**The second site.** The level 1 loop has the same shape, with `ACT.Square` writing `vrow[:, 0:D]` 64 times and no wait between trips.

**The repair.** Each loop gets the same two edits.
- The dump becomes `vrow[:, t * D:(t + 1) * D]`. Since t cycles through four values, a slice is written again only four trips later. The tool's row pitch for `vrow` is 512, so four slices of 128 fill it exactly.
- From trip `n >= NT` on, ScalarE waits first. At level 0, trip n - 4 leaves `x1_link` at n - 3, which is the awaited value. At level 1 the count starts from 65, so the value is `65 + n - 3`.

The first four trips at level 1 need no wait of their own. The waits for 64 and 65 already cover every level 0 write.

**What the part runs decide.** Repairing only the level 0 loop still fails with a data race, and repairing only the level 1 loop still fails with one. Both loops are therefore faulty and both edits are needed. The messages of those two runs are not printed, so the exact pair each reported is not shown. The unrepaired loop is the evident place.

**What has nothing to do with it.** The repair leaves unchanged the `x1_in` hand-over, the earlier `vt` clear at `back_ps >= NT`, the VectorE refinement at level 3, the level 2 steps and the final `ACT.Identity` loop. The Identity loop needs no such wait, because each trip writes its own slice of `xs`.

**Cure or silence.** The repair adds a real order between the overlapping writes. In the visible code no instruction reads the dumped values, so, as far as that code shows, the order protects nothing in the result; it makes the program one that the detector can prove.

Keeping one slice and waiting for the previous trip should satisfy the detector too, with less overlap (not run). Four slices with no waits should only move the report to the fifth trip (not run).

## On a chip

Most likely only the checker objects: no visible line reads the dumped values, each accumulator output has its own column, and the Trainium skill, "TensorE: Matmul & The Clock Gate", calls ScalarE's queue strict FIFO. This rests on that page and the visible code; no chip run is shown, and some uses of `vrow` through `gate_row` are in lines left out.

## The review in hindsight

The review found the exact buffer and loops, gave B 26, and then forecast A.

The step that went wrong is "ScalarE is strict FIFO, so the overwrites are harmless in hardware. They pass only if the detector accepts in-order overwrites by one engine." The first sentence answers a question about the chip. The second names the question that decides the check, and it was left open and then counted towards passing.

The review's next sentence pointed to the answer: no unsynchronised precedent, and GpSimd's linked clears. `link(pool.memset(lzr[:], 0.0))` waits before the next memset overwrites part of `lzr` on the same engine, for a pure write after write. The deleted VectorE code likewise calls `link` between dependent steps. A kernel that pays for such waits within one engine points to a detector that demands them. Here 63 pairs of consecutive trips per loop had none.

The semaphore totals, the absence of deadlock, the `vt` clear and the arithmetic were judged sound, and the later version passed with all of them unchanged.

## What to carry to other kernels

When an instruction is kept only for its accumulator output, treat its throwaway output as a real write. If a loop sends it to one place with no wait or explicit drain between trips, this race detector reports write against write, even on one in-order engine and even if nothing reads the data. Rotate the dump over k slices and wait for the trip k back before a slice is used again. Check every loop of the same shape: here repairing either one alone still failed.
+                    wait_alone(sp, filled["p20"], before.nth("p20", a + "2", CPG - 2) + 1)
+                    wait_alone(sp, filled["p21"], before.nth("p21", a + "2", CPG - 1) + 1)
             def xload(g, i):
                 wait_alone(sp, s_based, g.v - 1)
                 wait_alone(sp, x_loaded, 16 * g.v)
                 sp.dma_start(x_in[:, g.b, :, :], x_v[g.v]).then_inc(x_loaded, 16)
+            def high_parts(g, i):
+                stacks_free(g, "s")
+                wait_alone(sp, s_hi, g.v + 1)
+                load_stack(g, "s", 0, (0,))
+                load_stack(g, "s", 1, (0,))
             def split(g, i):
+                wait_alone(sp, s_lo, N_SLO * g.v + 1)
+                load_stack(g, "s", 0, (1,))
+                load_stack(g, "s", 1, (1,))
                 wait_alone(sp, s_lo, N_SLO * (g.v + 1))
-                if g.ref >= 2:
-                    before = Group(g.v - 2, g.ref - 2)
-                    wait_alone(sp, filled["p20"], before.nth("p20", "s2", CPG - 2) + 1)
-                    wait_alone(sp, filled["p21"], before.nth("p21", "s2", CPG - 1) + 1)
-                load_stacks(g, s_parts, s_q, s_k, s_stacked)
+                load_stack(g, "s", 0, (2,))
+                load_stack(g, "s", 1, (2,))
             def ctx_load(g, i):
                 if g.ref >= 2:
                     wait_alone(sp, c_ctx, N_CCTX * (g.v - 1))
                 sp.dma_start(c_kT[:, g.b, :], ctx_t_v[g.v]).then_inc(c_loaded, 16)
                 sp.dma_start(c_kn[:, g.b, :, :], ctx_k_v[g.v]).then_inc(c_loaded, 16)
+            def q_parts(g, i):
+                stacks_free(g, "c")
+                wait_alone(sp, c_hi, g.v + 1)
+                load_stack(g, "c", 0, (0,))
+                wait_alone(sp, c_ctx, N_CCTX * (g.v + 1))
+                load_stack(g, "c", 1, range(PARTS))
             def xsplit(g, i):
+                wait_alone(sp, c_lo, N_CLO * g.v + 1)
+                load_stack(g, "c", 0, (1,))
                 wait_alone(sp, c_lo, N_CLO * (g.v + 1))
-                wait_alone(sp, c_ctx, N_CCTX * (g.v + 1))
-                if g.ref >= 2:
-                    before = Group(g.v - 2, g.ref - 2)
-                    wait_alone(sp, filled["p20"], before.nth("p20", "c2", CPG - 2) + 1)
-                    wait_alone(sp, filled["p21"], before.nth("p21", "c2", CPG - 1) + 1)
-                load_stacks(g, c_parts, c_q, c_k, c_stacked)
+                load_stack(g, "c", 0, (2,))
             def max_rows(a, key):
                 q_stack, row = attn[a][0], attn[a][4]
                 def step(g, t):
━━━━━━━━━━━━━━━━
* _How to complete this task_: Search the entries for the string "repairing" and collect each line that has it.

* _Task output_:
**What the part runs decide.** Repairing only the level 0 loop still fails with a data race, and repairing only the level 1 loop still fails with one. Both loops are therefore faulty and both edits are needed. The messages of those two runs are not printed, so the exact pair each reported is not shown. The unrepaired loop is the evident place.
When an instruction is kept only for its accumulator output, treat its throwaway output as a real write. If a loop sends it to one place with no wait or explicit drain between trips, this race detector reports write against write, even on one in-order engine and even if nothing reads the data. Rotate the dump over k slices and wait for the trip k back before a slice is used again. Check every loop of the same shape: here repairing either one alone still failed.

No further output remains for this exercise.